May improve blood pressure
A small study in 30 adults found that taking a capsule containing 2.5 grams of black sesame seed meal daily for 4 weeks significantly decreased systolic blood pressure (the top number of a reading), while a placebo group did not experience changes.
Moreover, a systematic review of research on sesame seeds’ effects on blood pressure found that five out of seven clinical studies observed significant improvements in blood pressure.
Still, the researchers noted that studies with stronger methodology were needed to confirm these initial findings.
May have anticancer properties
Over the past few years, sesame seeds have been investigated for their anticancer properties.
Two of the compounds in black sesame seeds — sesamol and sesamin — are believed to contribute to their anticancer properties.
Sesamol has demonstrated its anticancer properties in multiple animal and test-tube studies.
These studies have observed the compound’s ability to combat oxidative stress and regulate various stages of cell lifecycle and signaling pathways — each of which plays a role in the development of cancer.
Sesamin plays a similar role in cancer prevention.

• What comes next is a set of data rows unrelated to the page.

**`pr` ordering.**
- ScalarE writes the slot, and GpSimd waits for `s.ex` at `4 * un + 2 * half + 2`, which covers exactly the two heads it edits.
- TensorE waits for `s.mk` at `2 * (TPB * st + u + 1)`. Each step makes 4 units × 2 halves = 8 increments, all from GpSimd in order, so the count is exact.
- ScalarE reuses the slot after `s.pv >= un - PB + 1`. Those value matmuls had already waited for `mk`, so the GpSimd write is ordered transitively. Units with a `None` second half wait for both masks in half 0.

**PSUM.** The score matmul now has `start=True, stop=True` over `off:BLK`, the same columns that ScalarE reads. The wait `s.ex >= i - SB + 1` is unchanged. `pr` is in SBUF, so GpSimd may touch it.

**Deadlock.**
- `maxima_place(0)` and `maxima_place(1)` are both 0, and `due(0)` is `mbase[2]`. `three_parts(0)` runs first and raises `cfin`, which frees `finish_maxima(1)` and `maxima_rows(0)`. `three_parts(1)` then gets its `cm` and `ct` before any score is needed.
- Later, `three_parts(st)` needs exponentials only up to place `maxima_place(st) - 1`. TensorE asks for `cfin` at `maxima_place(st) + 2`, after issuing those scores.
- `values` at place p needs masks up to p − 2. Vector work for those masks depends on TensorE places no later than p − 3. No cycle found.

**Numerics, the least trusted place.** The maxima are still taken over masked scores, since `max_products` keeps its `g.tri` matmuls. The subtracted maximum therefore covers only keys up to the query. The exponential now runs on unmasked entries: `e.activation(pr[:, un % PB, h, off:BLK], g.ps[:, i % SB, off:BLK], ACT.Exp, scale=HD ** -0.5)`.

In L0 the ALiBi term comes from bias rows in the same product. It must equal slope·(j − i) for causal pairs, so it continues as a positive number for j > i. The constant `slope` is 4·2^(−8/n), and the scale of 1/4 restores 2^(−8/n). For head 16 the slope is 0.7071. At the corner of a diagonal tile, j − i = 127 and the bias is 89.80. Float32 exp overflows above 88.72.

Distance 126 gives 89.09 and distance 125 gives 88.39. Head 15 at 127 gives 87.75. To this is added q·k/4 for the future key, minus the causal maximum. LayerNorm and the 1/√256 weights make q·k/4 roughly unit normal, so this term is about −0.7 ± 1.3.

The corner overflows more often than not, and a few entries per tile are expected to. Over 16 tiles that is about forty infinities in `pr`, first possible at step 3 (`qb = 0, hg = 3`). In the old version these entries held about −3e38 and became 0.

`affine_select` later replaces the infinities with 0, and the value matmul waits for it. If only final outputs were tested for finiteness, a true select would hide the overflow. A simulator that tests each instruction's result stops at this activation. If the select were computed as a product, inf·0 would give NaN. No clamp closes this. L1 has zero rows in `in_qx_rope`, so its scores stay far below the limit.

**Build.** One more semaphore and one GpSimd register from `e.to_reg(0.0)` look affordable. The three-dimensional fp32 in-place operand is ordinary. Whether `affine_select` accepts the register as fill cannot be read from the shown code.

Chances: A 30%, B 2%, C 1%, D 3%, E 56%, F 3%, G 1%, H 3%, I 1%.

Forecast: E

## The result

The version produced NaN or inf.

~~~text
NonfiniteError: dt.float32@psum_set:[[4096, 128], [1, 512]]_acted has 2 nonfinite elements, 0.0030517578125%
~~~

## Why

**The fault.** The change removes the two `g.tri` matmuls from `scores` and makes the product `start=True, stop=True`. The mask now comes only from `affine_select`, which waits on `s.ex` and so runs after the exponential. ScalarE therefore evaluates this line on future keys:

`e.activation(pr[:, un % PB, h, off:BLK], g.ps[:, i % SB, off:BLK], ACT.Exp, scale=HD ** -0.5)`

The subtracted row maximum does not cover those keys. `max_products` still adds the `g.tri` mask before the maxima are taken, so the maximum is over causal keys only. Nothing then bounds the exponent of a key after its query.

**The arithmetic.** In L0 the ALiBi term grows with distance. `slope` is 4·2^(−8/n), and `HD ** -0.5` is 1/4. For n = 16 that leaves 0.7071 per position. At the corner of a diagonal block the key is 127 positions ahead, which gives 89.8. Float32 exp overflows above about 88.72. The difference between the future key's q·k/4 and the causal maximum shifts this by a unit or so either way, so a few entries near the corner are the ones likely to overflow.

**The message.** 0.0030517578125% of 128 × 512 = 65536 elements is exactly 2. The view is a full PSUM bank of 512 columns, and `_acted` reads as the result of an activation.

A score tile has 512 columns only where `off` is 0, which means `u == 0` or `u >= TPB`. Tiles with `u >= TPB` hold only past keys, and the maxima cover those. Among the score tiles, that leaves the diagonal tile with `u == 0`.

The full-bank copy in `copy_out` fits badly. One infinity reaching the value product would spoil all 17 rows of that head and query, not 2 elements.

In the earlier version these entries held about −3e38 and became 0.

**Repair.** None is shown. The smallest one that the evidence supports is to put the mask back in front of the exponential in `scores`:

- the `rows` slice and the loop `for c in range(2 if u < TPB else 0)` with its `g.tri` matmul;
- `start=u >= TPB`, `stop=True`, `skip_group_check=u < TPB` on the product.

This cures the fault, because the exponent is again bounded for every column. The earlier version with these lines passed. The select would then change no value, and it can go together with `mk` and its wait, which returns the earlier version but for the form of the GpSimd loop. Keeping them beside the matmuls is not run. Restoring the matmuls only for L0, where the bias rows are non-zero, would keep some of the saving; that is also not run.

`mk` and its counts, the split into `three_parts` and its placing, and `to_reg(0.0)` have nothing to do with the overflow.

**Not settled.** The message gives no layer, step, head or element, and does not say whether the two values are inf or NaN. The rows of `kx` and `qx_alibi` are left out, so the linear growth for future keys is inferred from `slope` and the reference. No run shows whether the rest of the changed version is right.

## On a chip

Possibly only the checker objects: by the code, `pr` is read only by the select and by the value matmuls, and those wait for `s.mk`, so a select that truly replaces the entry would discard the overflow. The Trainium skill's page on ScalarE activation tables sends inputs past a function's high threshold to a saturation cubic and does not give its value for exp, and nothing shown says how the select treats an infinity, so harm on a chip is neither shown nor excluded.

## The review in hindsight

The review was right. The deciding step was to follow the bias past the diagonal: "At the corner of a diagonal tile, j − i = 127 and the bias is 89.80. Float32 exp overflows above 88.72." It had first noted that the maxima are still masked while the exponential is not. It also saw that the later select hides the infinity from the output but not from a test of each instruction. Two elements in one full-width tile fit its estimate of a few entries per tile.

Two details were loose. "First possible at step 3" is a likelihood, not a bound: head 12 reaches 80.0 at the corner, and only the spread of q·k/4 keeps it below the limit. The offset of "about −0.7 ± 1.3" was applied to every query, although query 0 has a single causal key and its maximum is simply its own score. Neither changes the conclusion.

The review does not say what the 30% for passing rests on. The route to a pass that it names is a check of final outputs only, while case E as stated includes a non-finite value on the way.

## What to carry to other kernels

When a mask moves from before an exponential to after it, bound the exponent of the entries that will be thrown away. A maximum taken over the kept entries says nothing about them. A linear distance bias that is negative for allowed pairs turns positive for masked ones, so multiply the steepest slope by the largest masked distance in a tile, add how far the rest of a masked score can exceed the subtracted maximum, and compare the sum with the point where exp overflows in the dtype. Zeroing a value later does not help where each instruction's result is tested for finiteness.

The compound also appears to promote the destruction of cancer cells through apoptosis (programmed cellular death) and autophagy (the removal of damaged cells).
Human studies, as well as studies conducted with whole black sesame seeds rather than sesame seed concentrates, are still lacking. Therefore, it’s currently unclear how eating black sesame seeds affects cancer risk.
May promote healthy hair and skin
Sesame seed oils are often included in hair and skin products, such as soap, shampoo, and moisturizer. Therefore, you may wonder whether eating black sesame seeds is also good for hair and skin health.
While few studies have directly examined how eating black sesame seeds affects hair and skin, the seeds contain many nutrients known to encourage healthy hair and skin.
Some of these include:
- fatty acids
Other studies have investigated the topical application of sesame oil.
For example, a 2011 study found that sesame oil could block up to 30% of harmful ultraviolet (UV) light rays. UV light not only causes sunburns but also can lead to wrinkles, early aging of the skin, and even cancer.
Another more recent study in 40 people being treated in the emergency room for trauma to their extremities found that massaging the injured extremities with sesame seed oil significantly reduced pain.
However, neither of these studies used oil made from black sesame seeds specifically.
Black sesame seeds can be purchased online or at most grocery stores.
The seeds are incredibly versatile when it comes to their culinary uses. They can easily be sprinkled onto salads, vegetables, and noodle and rice dishes. The seeds can even be used in baked goods or as a crunchy coating for fish.
Black sesame seeds can easily be processed into a milk or tahini paste, and black sesame seed oil can be used just as any other oil would be.
Black sesame seed extract can also be purchased as an oil or supplement in capsule form. There are currently no recommendations regarding how much black sesame seed extract to take, so it’s best to check with your healthcare provider before taking these supplements.
Although black sesame seeds are generally considered safe for most people, some may experience an allergic reaction. Therefore, it’s best to use caution if it’s your first time cooking with black sesame seeds.
Black sesame is a nutrient-rich oilseed that has been cultivated from the Sesamum indicum plant for thousands of years.
Some evidence supports the use of black sesame seeds to improve blood pressure and decrease oxidation in the body.
However, more research is needed to better understand the quantity and form of black sesame that’s needed to generate these effects.
Still, black sesame seeds are safe for most people without sesame allergies, and they make a delicious addition to many meals.